Eisen Jeffrey C, Marko-Holguin Monika, Fogel Joshua, Cardenas Alonso, Bahn My, Bradford Nathan, Fagan Blake, Wiedmann Peggy, Van Voorhees Benjamin W
Department of Pediatrics, University of Illinois at Chicago, Chicago, Illinois (Ms Marko-Holguin and Dr Van Voorhees); Department of Psychiatry, Harvard Medical School, Cambridge Health Alliance, Cambridge, Massachusetts (Dr Eisen); Department of Finance and Business Management, Brooklyn College of the City University of New York, Brooklyn (Dr Fogel); Department of Medicine, University of Chicago, Chicago, Illinois (Mr Cardenas and Dr Bahn); Department of Family Medicine, Anderson Area Medical Center, Anderson, South Carolina (Dr Bradford); Department of Family Medicine, University of North Carolina-Chapel Hill at the Mountain Area Health Education Center, Asheville, North Carolina (Dr Fagan); and Advocate Healthcare, Chicago, Illinois (Dr Wiedmann).
Prim Care Companion CNS Disord. 2013;15(6). doi: 10.4088/PCC.10m01065. Epub 2013 Dec 19.
To explore the implementation of CATCH-IT (Competent Adulthood Transition with Cognitive-behavioral Humanistic and Interpersonal Training), an Internet-based depression intervention program in 12 primary care sites, occurring as part of a randomized clinical trial comparing 2 versions of the intervention (motivational interview + Internet program versus brief advice + Internet program) in 83 adolescents aged 14 to 21 years recruited from February 1, 2007, to November 31, 2007.

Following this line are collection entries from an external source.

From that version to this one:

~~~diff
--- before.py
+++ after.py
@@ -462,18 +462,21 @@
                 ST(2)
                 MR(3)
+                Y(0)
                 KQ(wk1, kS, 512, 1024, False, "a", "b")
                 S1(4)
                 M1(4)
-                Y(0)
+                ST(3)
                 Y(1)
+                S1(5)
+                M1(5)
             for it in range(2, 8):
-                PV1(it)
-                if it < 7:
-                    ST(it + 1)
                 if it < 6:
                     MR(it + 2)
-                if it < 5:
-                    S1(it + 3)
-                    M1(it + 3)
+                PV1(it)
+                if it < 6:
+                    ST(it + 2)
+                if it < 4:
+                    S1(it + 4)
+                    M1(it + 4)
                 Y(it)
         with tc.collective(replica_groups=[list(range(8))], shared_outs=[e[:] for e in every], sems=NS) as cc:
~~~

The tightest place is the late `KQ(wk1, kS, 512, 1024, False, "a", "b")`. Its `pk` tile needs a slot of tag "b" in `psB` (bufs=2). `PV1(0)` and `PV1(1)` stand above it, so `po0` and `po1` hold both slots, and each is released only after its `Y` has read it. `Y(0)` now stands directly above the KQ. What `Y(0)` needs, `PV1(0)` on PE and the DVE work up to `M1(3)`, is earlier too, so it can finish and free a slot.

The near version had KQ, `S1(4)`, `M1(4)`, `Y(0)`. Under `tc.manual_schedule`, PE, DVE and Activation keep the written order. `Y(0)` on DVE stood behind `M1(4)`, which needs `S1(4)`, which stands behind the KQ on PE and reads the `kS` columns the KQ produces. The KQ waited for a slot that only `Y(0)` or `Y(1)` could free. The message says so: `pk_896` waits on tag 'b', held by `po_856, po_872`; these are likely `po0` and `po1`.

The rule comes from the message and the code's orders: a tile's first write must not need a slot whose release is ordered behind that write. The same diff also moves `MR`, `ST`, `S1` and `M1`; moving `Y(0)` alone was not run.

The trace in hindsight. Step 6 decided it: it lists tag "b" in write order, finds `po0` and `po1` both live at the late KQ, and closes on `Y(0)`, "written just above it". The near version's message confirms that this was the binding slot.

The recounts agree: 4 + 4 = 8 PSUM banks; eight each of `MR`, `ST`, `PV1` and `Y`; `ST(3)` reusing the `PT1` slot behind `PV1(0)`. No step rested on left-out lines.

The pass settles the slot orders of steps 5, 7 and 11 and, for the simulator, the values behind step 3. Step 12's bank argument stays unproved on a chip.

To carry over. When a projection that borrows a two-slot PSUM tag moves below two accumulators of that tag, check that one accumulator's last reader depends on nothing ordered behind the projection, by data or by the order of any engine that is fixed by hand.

The CATCH-IT intervention model consists of primary care screening to assess risk, a primary care physician interview to encourage participation, and 14 online modules of Internet training to teach adolescents how to reduce behaviors that increase vulnerability to depressive disorders. Specifically, we evaluated this program from both a management/organizational behavioral perspective (provider attitudes and demonstrated competence) and a clinical outcomes perspective (depressed mood scores) using the RE-AIM model (Reach, Efficacy, Adoption, Implementation, and Maintenance of the intervention).
While results varied by clinic, overall, clinics demonstrated satisfactory reach, efficacy, adoption, implementation, and maintenance of the CATCH-IT depression prevention program. Measures of program implementation and management predicted clinical outcomes at practices in exploratory analyses.

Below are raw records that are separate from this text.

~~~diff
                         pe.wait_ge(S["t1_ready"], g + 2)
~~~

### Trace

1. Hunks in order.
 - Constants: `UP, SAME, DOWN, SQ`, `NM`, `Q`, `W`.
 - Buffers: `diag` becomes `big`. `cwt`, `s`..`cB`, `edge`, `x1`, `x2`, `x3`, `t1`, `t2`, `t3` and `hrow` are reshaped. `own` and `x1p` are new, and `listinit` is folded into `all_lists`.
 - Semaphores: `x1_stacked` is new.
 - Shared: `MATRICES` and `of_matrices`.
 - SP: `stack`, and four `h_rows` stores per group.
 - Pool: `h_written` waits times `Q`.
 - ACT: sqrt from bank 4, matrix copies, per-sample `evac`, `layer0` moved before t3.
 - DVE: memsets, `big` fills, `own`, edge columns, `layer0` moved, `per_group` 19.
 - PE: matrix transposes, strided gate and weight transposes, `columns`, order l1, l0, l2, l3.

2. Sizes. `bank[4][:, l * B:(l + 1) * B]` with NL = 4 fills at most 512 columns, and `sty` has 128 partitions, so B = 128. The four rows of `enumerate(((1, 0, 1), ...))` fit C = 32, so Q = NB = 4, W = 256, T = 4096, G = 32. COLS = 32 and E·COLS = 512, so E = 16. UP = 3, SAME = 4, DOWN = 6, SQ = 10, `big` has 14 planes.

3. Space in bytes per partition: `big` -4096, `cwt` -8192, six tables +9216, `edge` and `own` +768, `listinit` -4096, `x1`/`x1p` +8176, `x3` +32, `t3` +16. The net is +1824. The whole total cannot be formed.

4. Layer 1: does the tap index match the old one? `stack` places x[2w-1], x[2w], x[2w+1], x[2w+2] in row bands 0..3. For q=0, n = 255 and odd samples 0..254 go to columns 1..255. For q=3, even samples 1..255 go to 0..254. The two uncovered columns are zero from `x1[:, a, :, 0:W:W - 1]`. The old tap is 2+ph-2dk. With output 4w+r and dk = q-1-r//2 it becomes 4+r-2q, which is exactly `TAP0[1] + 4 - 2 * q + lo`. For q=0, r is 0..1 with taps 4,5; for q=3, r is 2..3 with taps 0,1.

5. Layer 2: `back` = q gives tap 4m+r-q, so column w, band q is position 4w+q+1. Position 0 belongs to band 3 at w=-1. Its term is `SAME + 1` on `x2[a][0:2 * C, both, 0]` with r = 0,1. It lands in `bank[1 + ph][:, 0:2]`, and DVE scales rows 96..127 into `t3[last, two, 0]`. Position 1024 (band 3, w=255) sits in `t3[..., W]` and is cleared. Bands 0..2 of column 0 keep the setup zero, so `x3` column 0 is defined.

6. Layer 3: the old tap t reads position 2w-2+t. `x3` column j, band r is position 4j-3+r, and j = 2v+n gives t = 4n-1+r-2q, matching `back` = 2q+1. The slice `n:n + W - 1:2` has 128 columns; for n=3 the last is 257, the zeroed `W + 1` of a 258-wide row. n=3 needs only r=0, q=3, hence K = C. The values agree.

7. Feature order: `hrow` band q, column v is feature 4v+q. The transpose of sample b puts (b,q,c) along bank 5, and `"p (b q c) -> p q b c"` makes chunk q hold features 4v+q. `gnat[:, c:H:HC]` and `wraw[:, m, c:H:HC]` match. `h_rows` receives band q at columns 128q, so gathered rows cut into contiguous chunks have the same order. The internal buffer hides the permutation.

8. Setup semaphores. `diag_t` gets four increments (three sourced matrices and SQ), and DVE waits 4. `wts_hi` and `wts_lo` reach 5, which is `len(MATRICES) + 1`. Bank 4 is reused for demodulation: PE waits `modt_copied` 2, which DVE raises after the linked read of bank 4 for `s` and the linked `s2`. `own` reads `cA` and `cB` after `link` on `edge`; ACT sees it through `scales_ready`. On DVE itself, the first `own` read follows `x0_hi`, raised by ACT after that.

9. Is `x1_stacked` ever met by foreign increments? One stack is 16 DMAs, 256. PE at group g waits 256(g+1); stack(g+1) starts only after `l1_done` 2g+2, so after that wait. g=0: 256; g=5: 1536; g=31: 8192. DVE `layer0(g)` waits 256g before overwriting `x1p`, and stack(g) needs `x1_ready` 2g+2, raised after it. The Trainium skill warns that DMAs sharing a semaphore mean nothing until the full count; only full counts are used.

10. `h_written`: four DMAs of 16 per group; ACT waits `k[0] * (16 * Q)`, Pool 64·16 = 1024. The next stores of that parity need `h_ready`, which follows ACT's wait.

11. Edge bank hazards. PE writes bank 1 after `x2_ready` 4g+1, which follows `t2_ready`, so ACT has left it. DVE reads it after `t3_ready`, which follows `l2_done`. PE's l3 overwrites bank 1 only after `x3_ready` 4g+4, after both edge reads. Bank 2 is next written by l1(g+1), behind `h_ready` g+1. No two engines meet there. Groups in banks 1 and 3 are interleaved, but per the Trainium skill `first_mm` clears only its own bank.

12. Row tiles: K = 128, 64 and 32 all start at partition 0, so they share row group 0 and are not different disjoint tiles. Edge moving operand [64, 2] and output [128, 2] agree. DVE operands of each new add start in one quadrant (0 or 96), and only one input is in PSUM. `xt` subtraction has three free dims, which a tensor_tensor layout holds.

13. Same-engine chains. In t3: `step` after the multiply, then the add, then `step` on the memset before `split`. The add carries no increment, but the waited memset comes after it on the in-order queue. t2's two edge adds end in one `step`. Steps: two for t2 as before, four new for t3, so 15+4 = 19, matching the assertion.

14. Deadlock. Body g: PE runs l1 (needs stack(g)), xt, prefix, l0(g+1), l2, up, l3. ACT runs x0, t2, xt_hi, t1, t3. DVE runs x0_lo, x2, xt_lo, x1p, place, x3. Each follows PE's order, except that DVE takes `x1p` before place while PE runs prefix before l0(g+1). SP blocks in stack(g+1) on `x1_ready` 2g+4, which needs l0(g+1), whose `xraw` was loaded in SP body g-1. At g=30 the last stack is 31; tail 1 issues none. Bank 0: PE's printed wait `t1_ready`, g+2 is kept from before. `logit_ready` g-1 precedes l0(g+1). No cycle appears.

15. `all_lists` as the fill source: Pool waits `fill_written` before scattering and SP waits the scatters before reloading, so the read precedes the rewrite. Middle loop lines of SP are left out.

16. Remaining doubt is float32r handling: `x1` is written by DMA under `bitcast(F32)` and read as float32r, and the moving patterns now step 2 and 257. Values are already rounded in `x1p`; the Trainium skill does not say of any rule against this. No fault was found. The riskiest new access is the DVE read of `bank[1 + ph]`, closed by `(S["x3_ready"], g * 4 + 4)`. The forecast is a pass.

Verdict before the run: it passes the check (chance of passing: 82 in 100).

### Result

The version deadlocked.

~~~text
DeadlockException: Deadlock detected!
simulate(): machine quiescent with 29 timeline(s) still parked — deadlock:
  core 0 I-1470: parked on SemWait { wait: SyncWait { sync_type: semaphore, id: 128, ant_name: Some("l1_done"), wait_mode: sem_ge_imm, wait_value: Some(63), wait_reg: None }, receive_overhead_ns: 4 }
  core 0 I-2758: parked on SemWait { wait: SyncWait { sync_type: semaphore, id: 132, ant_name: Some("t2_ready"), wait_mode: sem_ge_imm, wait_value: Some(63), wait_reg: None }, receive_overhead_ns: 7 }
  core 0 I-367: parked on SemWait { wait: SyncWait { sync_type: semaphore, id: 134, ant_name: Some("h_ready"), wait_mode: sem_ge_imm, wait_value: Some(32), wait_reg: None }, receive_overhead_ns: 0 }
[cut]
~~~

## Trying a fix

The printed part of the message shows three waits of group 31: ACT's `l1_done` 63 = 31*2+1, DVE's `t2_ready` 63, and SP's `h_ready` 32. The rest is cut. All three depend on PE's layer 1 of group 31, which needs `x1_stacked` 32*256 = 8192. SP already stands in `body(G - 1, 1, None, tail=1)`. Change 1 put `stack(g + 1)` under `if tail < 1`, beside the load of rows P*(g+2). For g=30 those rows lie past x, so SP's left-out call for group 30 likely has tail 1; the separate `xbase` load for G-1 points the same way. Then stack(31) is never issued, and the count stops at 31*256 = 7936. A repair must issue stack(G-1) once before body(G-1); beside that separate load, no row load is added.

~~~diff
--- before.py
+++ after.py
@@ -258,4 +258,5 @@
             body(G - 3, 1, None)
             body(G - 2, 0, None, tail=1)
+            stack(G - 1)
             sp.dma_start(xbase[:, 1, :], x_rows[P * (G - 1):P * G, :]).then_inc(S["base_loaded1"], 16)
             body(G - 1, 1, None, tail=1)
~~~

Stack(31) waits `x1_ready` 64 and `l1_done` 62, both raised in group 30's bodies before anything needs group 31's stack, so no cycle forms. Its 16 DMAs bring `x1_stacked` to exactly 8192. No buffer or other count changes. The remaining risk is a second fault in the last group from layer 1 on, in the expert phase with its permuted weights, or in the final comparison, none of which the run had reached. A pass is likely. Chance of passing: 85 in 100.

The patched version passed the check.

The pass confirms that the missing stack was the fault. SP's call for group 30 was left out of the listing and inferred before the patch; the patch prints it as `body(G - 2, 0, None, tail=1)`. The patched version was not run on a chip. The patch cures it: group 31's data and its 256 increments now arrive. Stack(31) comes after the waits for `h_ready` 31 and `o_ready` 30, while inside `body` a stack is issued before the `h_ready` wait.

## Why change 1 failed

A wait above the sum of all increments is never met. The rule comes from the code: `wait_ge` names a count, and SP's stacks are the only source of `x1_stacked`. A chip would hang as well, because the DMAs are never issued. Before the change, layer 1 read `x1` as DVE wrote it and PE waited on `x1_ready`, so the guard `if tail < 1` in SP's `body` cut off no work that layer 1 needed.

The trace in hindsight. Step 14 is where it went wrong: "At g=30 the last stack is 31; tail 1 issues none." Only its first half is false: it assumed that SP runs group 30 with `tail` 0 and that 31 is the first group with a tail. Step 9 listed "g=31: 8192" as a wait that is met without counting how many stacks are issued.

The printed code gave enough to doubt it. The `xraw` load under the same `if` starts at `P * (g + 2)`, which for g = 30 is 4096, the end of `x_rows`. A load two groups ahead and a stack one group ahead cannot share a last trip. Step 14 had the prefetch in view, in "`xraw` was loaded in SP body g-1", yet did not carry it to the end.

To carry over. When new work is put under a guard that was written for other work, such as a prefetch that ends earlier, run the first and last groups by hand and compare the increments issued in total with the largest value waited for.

Multidisciplinary approaches may be essential to evaluating the impact of complex interventions to prevent depression in community settings. Primary care physicians and nurses can use Internet-based programs to create a feasible and cost-effective model for the prevention of mental disorders in adolescents in primary care settings.
ClinicalTrials.gov identifiers: NCT00152529 and NCT00145912.

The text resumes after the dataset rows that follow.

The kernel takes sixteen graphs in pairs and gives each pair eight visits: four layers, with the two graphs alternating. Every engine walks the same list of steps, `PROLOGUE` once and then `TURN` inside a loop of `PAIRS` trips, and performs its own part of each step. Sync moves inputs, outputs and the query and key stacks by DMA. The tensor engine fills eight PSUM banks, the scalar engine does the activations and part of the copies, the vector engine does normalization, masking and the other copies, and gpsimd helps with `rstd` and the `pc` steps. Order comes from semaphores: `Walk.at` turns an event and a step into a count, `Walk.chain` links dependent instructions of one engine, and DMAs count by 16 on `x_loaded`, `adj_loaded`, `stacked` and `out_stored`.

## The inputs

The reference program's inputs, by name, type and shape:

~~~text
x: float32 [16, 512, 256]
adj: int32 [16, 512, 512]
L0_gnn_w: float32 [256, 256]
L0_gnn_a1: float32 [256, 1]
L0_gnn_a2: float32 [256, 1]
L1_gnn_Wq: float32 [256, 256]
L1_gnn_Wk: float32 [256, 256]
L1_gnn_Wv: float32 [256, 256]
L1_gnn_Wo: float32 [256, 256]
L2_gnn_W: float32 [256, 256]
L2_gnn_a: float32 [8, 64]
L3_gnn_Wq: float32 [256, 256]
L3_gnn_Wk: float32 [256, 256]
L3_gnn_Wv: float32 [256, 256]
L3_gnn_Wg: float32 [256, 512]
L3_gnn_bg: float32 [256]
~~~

探讨“CATCH - IT”(具备认知行为、人文及人际训练的成年期能力过渡)这一基于互联网的抑郁症干预项目在12个初级保健场所的实施情况,该项目是一项随机临床试验的一部分,该试验比较了两种干预方式(动机性访谈 + 互联网项目与简短建议 + 互联网项目),研究对象为2007年2月1日至2007年11月31日招募的83名14至21岁的青少年。
“CATCH - IT”干预模式包括初级保健筛查以评估风险、初级保健医生访谈以鼓励参与,以及14个在线互联网训练模块,教导青少年如何减少增加患抑郁症易感性的行为。具体而言,我们使用RE - AIM模型(干预的覆盖范围、效果、采用情况、实施情况和维持情况)从管理/组织行为角度(提供者态度和表现出的能力)和临床结果角度(抑郁情绪评分)对该项目进行了评估。
虽然各诊所的结果有所不同,但总体而言,诊所对“CATCH - IT”抑郁症预防项目的覆盖范围、效果、采用情况、实施情况和维持情况均令人满意。在探索性分析中,项目实施和管理的指标预测了各诊所的临床结果。
多学科方法对于评估社区环境中预防抑郁症的复杂干预措施的影响可能至关重要。初级保健医生和护士可以使用基于互联网的项目,为初级保健环境中预防青少年精神障碍创建一个可行且具有成本效益的模式。
ClinicalTrials.gov标识符:NCT00152529和NCT00145912。